Я смотрела на Анри, испытывая нечто вроде угрызений совести.

— Вас сильно тяготят новые отношения «Эспуар» с СРЛ?

— О! Теперь уже нет, — сказал он, — я привык.

— Но у вас не было желания ввязываться в это?

— Безумного желания — нет, не было, — улыбнулся он.

Сколько раз он повторял, что политика наводит на него тоску, а теперь увяз в ней по уши; я вздохнула:

— И все-таки есть какая-то правда в том, что говорит Скрясин: никогда политика не была такой всепоглощающей, как сегодня.

— Этот монстр Дюбрей не позволит поглотить себя, — не без зависти сказал Анри. — Он пишет столько же, как раньше?

— Столько же, — ответила я; но, чувствуя полное доверие к Анри, поколебавшись, добавила: — Он пишет столько же, но менее свободно.
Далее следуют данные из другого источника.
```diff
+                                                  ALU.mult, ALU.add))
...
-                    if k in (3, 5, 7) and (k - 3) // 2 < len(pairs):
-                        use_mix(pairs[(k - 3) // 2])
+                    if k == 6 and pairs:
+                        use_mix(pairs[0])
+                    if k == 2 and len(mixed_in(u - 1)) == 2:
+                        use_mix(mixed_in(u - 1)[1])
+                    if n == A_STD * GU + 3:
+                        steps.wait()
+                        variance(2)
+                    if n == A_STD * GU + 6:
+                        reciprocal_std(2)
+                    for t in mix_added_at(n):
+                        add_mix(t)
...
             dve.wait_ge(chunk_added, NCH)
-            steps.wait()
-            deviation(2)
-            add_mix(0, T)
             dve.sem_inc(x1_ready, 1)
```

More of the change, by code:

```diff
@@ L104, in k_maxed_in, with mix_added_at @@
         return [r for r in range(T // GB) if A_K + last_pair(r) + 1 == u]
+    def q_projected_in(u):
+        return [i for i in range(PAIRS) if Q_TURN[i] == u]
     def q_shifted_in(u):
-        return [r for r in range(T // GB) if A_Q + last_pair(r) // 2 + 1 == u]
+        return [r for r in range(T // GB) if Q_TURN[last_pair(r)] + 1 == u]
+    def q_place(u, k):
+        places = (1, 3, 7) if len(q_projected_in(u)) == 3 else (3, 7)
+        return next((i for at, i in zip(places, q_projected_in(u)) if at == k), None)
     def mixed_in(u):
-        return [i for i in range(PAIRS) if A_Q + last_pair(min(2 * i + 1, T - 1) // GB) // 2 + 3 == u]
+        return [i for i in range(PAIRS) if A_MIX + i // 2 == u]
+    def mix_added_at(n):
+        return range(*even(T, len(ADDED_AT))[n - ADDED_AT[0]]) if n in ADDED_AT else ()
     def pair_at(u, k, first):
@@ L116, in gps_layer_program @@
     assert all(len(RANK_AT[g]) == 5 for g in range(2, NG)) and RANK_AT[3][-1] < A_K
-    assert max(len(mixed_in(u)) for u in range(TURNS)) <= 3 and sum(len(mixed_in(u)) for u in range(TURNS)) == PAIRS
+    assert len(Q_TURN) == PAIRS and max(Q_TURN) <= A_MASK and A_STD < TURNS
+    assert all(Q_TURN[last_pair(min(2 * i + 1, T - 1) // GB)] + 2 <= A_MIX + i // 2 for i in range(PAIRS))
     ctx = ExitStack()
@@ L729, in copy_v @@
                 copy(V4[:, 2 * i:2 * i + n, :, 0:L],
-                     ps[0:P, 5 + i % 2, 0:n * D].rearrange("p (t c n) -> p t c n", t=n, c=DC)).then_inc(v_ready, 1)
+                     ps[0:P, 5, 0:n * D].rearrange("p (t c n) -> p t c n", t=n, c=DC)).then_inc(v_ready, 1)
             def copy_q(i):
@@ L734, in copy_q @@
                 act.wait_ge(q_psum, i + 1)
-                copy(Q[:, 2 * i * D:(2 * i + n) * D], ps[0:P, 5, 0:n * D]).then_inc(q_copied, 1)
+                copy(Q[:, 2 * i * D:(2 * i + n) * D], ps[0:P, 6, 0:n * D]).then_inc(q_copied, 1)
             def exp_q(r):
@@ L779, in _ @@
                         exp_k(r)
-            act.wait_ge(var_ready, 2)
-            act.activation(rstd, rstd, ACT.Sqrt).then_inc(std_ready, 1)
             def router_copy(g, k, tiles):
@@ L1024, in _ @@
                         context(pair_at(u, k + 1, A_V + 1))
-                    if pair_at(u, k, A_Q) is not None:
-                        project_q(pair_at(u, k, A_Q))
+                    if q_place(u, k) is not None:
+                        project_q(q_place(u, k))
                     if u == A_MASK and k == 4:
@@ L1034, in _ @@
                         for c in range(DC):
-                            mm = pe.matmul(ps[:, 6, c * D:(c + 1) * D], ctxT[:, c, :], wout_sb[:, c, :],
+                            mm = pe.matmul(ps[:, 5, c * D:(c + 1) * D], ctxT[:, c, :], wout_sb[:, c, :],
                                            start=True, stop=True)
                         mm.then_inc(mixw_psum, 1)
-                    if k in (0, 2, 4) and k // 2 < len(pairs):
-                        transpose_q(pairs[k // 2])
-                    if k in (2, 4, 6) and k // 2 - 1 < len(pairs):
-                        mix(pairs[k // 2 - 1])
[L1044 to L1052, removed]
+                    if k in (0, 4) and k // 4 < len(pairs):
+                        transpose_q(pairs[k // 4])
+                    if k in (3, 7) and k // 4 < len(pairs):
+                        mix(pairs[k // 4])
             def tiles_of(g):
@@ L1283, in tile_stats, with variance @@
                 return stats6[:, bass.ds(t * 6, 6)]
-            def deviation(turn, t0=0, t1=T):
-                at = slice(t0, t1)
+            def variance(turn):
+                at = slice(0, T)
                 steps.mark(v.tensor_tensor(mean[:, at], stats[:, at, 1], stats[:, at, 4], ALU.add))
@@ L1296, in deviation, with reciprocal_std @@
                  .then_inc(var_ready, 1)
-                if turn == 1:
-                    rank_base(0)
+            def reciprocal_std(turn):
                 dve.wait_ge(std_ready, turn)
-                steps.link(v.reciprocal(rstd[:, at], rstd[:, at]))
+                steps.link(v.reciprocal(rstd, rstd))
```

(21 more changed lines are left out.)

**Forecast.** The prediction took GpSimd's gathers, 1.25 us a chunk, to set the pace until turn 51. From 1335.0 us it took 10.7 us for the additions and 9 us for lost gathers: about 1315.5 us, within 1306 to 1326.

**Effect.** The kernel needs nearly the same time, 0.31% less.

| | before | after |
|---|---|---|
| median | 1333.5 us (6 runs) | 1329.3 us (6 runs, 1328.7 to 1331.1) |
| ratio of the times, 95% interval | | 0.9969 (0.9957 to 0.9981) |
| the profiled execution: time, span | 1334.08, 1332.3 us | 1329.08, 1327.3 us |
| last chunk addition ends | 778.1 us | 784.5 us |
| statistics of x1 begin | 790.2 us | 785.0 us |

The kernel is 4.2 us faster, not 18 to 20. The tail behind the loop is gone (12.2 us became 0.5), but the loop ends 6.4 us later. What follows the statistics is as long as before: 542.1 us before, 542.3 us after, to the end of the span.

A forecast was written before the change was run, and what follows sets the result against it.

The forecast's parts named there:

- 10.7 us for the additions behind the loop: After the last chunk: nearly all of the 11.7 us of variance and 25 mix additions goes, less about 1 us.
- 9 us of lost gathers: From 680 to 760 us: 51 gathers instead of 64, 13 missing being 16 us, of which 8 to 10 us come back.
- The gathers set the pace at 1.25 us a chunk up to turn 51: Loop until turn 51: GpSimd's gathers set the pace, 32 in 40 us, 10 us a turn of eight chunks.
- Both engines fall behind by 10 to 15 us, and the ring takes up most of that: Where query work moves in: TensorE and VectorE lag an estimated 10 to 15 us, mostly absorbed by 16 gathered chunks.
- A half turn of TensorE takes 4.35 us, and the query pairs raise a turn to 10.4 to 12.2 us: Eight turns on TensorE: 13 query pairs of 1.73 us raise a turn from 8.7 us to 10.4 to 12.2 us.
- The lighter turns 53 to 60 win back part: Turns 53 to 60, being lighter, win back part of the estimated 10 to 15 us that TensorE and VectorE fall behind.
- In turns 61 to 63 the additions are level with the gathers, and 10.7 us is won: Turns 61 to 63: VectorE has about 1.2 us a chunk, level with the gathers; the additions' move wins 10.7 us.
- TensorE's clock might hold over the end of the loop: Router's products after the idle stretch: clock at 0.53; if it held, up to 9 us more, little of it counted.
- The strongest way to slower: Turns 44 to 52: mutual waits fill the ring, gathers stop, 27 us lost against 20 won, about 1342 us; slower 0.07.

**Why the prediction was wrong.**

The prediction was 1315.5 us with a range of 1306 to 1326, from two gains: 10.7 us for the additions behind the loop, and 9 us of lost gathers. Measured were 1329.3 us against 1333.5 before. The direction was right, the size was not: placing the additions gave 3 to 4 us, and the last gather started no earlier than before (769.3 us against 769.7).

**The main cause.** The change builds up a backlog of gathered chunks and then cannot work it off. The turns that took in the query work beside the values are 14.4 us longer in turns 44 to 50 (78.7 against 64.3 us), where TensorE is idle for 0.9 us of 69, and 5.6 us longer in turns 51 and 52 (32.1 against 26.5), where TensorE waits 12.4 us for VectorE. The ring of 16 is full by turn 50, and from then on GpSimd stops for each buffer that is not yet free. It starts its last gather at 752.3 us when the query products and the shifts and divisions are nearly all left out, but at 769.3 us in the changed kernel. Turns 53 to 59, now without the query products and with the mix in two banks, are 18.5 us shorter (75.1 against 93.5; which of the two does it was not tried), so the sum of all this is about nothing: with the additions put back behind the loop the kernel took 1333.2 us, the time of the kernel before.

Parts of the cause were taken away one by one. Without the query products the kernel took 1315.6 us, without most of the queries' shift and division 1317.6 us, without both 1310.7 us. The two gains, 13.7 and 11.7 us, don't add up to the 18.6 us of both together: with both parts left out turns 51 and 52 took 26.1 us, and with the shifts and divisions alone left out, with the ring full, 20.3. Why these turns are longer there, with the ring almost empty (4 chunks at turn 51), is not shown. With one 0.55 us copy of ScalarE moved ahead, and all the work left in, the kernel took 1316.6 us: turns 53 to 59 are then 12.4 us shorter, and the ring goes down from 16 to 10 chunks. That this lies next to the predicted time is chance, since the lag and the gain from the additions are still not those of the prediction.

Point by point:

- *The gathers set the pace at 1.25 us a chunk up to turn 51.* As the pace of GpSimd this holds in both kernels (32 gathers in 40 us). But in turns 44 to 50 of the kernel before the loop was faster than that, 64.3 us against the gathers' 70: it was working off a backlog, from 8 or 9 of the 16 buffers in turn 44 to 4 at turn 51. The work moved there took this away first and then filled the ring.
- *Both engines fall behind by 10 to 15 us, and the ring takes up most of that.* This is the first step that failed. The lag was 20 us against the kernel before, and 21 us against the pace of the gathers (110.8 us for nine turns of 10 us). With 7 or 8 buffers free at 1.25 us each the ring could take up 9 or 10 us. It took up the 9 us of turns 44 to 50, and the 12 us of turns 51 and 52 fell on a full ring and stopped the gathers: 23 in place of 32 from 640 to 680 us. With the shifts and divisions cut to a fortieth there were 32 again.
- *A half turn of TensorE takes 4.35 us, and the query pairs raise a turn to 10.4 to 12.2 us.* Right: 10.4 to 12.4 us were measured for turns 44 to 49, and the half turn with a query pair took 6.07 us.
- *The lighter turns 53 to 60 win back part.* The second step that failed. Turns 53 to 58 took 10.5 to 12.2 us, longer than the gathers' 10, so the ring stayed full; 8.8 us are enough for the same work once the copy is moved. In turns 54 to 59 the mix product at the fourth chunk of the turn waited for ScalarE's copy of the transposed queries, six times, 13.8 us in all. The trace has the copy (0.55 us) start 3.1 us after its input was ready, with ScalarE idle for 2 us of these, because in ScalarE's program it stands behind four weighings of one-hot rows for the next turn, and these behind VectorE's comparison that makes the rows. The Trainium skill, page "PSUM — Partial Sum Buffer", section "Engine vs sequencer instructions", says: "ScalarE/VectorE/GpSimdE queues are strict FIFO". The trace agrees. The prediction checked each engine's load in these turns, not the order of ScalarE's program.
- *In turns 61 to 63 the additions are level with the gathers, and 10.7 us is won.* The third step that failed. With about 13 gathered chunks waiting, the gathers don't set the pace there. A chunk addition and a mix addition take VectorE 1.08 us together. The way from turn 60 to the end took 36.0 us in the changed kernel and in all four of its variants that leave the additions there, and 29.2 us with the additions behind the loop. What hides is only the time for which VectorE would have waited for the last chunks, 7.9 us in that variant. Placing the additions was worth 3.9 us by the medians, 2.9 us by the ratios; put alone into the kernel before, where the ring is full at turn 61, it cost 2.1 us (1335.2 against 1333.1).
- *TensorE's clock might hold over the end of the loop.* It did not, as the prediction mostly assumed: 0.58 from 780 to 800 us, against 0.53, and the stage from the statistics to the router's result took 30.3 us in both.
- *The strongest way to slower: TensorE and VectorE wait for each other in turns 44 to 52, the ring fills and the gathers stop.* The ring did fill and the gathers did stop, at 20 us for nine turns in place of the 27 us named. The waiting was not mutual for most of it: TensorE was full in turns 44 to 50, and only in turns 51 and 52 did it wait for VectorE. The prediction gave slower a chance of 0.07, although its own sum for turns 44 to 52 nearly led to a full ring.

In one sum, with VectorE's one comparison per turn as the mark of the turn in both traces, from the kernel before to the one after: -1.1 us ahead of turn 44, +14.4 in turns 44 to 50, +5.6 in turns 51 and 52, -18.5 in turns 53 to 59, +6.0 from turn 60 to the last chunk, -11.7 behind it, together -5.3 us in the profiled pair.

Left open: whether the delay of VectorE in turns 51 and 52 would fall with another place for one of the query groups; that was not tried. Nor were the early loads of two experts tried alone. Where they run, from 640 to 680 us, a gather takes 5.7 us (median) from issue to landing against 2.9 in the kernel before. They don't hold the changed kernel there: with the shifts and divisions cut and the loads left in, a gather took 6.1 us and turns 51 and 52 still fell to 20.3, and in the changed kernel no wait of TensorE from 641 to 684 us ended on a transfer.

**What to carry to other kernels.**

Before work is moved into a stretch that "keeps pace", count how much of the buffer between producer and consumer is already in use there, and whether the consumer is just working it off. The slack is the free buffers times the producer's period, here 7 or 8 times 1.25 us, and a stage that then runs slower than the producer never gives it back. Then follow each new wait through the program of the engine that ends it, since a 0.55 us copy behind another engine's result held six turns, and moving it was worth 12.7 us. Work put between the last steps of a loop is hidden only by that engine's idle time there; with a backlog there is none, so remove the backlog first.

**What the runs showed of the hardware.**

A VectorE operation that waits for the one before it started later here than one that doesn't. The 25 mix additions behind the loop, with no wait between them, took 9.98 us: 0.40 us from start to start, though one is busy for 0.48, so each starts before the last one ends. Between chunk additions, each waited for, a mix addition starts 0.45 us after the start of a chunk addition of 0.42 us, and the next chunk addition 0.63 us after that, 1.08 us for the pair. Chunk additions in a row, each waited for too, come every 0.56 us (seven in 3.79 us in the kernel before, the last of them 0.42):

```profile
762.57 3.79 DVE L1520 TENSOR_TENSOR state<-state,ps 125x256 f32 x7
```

Помните воспоминания, отрывки из которых вы читали, так вот, он отказался публиковать их, говорит, там найдут немало оружия против него; разве это не печально — думать, что если ты стал общественным деятелем, то не можешь больше оставаться до конца искренним как писатель?

Помолчав немного, Анри ответил:

— Разумеется, исчезает отчасти непроизвольность письма; все, что сегодня публикует Дюбрей, читается в контексте, о котором он обязан помнить; но я не думаю, что это влияет на его искренность.

— То, что его мемуары не появятся в печати, приводит меня в отчаяние!

— Вы неправы, — дружеским тоном сказал он. — Творчество человека, который исповедуется с предельной искренностью, но безответственно, не станет правдивей и наполненней творчества того, кто берет на себя ответственность за все, что говорит.

— Вы думаете? — молвила я и добавила: — Для вас тоже вставал такой вопрос?

— Нет, не совсем так, — ответил он.

— Но другие вопросы вставали?

— Вопросы не перестают на нас сыпаться, разве нет? — уклончиво сказал он. Я продолжала настаивать:

— Как продвигается ваш веселый роман?

— Дело в том, что я его больше не пишу.

— Он стал печальным? Я ведь вам говорила.

— Я больше не пишу, — виновато улыбнулся Анри. — Вообще не пишу.

— Да будет вам!

— Только статьи: они идут с колес; но настоящая книга — дело другое... Этого я уже не могу.

Он не мог: стало быть, в бреднях Поль таилась правда. А ведь он так любил писать! Как же это случилось?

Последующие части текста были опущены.